Given a stream of entries in a multi-aspect data setting i.e., entries having multiple dimensions, how can we detect anomalous activities? For example, in the intrusion detection setting, existing work seeks to detect anomalous events or edges in dynamic graph streams, but this does not allow us to take into account additional attributes of each entry. Our work aims to define a streaming multi-aspect data anomaly detection framework, termed MStream, which can detect unusual group anomalies as they occur, in a dynamic manner. MStream has the following properties: (a) it detects anomalies in multi-aspect data including both categorical and numeric attributes; (b) it is online, thus processing each record in constant time and constant memory; (c) it can capture the correlation between multiple aspects of the data. MStream is evaluated over the KDDCUP99, CICIDS-DoS, UNSW-NB 15 and CICIDS-DDoS datasets, and outperforms state-of-the-art baselines.

### Real-Time Streaming Anomaly Detection in Dynamic Graphs

Given a stream of graph edges from a dynamic graph, how can we assign anomaly scores to edges in an online manner, for the purpose of detecting unusual behavior, using constant time and memory? Existing approaches aim to detect individually surprising edges. In this work, we propose MIDAS, which focuses on detecting microcluster anomalies, or suddenly arriving groups of suspiciously similar edges, such as lockstep behavior, including denial of service attacks in network traffic data. We further propose MIDAS-F, to solve the problem by which anomalies are incorporated into the algorithm's internal states, creating a 'poisoning' effect which can allow future anomalies to slip through undetected. MIDAS-F introduces two modifications: 1) We modify the anomaly scoring function, aiming to reduce the 'poisoning' effect of newly arriving edges; 2) We introduce a conditional merge step, which updates the algorithm's data structures after each time tick, but only if the anomaly score is below a threshold value, also to reduce the `poisoning' effect. Experiments show that MIDAS-F has significantly higher accuracy than MIDAS. MIDAS has the following properties: (a) it detects microcluster anomalies while providing theoretical guarantees about its false positive probability; (b) it is online, thus processing each edge in constant time and constant memory, and also processes the data 130 to 929 times faster than state-of-the-art approaches; (c) it provides 41% to 55% higher accuracy (in terms of ROC-AUC) than state-of-the-art approaches.

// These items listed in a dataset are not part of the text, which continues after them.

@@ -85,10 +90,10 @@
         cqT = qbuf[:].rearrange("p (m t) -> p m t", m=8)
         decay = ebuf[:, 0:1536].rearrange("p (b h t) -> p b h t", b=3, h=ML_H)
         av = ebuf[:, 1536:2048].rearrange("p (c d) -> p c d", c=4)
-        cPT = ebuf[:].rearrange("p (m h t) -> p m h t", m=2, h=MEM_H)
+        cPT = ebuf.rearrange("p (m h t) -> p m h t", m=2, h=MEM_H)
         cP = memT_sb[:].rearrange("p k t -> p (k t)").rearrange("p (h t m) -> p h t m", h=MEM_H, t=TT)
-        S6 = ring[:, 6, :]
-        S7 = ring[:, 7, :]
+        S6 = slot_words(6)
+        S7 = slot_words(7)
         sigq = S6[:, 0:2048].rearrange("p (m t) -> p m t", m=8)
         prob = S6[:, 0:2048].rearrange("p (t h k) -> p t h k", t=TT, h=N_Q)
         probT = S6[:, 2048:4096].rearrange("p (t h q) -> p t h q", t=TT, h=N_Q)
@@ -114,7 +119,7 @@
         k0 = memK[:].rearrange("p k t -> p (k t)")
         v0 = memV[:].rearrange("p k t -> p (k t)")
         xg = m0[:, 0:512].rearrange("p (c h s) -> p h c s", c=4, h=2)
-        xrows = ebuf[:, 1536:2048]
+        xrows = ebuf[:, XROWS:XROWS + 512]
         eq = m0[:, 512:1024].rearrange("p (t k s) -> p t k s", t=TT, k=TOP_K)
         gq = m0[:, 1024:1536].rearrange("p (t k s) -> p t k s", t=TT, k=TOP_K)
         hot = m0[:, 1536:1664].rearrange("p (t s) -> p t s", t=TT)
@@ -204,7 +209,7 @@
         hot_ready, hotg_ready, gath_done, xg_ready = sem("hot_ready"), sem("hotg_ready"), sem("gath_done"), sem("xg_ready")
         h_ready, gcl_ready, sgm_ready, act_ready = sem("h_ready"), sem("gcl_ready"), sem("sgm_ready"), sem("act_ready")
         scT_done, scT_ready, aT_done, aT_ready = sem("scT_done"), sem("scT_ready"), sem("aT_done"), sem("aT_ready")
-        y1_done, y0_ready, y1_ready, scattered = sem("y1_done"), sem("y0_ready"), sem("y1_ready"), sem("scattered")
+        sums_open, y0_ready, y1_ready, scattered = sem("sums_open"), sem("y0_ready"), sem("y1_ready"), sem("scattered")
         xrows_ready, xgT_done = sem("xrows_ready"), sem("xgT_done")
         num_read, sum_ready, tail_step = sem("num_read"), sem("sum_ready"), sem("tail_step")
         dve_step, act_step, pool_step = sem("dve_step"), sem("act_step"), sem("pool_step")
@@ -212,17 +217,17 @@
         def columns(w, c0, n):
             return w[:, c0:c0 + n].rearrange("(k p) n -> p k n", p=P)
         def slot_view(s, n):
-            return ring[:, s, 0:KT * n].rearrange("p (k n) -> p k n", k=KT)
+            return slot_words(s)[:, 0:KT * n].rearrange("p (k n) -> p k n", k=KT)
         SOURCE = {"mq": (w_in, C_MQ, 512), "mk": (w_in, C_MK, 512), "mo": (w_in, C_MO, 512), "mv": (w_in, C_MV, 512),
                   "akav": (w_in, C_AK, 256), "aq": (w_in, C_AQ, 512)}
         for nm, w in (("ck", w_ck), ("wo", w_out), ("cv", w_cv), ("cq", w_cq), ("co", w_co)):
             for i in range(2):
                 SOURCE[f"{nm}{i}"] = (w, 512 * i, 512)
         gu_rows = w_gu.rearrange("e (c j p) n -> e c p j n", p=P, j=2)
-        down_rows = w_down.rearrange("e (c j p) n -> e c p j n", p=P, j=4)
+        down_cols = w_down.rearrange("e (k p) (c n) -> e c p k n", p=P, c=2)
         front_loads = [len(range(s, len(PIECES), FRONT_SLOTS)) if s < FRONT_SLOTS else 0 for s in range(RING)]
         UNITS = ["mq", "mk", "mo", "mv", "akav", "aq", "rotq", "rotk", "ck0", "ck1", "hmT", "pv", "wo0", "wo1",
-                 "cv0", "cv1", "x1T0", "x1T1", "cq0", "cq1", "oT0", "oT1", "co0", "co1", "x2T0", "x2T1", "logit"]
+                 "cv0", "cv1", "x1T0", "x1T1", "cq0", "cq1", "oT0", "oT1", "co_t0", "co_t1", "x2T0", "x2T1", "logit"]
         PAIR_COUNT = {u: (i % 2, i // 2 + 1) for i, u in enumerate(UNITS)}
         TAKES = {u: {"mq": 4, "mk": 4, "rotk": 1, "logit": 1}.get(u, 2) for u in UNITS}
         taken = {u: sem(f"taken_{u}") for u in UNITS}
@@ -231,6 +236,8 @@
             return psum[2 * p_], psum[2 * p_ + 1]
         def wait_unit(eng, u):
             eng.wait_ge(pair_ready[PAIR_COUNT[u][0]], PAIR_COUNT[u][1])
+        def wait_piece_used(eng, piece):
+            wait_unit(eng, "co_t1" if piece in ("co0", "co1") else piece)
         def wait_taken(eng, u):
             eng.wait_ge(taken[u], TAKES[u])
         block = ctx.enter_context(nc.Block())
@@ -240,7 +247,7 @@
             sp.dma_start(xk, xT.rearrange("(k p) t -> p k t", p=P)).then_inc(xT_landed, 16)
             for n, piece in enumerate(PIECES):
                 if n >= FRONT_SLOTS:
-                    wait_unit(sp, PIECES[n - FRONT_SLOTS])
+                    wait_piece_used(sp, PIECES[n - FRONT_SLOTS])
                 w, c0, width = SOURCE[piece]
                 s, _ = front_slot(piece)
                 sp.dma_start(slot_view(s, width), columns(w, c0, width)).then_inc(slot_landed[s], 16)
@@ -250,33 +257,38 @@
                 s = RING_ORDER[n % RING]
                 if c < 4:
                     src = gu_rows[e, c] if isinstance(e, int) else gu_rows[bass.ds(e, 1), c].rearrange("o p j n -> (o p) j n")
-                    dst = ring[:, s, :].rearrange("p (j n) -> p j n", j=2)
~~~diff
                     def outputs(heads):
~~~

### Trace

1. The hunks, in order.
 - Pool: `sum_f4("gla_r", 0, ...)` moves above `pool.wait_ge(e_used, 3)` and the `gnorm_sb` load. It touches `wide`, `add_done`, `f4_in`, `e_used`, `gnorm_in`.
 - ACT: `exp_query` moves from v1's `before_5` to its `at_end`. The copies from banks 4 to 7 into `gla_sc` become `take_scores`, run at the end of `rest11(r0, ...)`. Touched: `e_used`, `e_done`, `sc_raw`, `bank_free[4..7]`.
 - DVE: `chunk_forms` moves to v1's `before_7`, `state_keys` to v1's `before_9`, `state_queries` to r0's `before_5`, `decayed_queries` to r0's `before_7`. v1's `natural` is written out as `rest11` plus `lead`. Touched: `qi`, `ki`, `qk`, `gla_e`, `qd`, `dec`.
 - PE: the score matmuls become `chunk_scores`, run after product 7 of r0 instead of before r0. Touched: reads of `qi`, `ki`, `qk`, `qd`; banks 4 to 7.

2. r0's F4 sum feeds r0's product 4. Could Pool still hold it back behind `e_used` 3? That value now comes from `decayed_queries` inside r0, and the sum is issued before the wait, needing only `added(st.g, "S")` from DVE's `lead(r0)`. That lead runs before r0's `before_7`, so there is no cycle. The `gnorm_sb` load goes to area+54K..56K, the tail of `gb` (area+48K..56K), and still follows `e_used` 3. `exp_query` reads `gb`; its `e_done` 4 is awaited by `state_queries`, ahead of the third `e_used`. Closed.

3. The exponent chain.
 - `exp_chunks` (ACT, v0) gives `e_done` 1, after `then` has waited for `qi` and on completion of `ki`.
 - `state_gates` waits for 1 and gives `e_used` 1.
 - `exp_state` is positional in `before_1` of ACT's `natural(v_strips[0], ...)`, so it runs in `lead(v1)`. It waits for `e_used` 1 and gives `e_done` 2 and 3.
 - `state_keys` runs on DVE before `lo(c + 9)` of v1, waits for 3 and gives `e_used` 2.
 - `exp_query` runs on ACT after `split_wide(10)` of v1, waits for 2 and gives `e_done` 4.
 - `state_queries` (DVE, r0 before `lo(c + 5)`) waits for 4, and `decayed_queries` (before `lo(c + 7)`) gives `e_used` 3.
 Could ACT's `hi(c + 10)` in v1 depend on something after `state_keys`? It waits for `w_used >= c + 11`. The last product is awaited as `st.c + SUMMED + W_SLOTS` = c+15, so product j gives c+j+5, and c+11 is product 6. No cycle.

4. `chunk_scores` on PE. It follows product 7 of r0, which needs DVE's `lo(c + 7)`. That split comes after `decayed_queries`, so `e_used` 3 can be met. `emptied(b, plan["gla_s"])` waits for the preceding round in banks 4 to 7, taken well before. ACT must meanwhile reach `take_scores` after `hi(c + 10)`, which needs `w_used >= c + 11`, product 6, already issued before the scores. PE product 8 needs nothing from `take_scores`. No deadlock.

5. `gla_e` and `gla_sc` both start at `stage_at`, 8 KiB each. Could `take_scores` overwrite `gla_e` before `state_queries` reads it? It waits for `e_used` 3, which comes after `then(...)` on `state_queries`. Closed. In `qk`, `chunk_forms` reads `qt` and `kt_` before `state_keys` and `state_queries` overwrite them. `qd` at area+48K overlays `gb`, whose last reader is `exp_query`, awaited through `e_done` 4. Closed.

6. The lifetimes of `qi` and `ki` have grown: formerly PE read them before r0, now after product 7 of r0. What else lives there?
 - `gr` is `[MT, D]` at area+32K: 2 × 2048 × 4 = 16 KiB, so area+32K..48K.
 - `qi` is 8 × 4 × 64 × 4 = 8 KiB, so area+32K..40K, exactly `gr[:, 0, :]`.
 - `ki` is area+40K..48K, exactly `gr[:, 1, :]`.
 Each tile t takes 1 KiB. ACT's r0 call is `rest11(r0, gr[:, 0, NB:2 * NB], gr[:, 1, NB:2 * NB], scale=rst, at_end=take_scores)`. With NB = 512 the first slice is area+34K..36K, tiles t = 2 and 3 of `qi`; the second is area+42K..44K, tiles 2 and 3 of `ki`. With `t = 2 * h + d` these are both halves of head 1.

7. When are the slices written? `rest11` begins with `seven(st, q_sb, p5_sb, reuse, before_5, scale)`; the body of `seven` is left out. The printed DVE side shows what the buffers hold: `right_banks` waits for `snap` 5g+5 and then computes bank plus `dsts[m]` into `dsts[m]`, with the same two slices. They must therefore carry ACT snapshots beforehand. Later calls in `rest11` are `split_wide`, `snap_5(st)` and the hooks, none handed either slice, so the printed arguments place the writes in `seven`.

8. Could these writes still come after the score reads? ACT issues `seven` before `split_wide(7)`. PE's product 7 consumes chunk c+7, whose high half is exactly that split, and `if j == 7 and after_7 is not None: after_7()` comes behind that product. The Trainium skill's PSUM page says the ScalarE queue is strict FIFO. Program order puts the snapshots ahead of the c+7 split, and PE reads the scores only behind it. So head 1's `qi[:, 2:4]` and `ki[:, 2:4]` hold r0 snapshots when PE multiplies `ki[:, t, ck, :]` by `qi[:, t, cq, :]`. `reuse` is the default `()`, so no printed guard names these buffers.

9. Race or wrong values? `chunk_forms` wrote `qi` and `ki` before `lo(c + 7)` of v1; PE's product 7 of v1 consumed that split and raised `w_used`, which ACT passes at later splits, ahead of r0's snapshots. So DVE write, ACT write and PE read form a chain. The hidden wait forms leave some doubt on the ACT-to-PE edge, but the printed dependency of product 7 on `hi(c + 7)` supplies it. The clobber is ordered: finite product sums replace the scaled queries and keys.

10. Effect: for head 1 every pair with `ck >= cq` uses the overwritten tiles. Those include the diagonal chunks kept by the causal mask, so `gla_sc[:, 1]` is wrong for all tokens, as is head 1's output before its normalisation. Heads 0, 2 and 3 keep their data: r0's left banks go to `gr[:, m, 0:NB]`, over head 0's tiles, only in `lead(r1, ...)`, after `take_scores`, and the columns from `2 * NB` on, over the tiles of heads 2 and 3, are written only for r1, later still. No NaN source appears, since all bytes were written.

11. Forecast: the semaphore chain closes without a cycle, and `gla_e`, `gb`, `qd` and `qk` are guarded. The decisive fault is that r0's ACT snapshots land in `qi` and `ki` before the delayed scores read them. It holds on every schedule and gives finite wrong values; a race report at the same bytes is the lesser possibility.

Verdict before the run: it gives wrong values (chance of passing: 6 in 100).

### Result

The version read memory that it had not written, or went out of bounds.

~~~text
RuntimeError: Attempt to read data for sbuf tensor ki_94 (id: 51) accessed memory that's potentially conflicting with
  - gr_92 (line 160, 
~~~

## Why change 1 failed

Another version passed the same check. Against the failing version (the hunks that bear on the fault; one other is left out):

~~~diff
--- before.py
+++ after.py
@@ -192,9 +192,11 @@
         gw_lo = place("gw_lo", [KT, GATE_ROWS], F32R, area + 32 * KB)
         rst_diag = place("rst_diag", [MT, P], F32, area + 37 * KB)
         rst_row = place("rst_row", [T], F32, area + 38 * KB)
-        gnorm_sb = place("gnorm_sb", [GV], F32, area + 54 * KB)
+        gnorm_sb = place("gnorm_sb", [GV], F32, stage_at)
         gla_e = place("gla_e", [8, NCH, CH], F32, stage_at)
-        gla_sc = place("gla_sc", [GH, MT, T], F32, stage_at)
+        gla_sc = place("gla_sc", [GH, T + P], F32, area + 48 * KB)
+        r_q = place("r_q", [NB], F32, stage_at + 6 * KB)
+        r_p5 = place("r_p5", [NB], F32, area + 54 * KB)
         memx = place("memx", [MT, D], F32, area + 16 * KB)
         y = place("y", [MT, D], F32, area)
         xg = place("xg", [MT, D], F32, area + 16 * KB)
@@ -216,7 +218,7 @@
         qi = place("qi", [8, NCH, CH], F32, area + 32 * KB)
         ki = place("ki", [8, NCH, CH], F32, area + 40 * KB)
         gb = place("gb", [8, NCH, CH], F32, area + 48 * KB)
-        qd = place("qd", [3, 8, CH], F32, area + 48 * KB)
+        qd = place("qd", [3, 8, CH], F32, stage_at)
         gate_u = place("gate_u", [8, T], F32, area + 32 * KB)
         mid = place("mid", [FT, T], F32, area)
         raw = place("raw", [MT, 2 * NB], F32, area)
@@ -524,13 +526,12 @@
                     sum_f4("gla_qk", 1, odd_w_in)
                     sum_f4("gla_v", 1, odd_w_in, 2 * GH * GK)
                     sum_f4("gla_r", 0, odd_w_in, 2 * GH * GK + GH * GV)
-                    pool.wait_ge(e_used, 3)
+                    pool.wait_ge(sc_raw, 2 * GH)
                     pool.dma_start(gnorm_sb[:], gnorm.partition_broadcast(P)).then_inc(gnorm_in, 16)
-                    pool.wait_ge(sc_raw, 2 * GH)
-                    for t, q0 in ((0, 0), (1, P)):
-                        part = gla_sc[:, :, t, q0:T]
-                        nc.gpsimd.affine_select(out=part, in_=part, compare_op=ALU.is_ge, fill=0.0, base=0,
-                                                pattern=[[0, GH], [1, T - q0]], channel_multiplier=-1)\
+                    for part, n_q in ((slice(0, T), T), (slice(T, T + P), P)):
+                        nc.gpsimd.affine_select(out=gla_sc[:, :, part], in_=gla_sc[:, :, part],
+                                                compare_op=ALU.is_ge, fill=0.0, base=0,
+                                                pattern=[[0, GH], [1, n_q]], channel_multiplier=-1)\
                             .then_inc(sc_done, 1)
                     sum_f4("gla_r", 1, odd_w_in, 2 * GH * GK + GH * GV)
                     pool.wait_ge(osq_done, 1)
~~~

### ExGAN: Adversarial Generation of Extreme Samples

Mitigating the risk arising from extreme events is a fundamental goal with many applications, such as the modelling of natural disasters, financial crashes, epidemics, and many others. To manage this risk, a vital step is to be able to understand or generate a wide range of extreme scenarios. Existing approaches based on Generative Adversarial Networks (GANs) excel at generating realistic samples, but seek to generate typical samples, rather than extreme samples. Hence, in this work, we propose ExGAN, a GAN-based approach to generate realistic and extreme samples. To model the extremes of the training distribution in a principled way, our work draws from Extreme Value Theory (EVT), a probabilistic approach for modelling the extreme tails of distributions. For practical utility, our framework allows the user to specify both the desired extremeness measure, as well as the desired extremeness probability they wish to sample at. Experiments on real US Precipitation data show that our method generates realistic samples, based on visual inspection and quantitative measures, in an efficient manner. Moreover, generating increasingly extreme examples using ExGAN can be done in constant time (with respect to the extremeness probability), as opposed to the exponential time required by the baseline approach.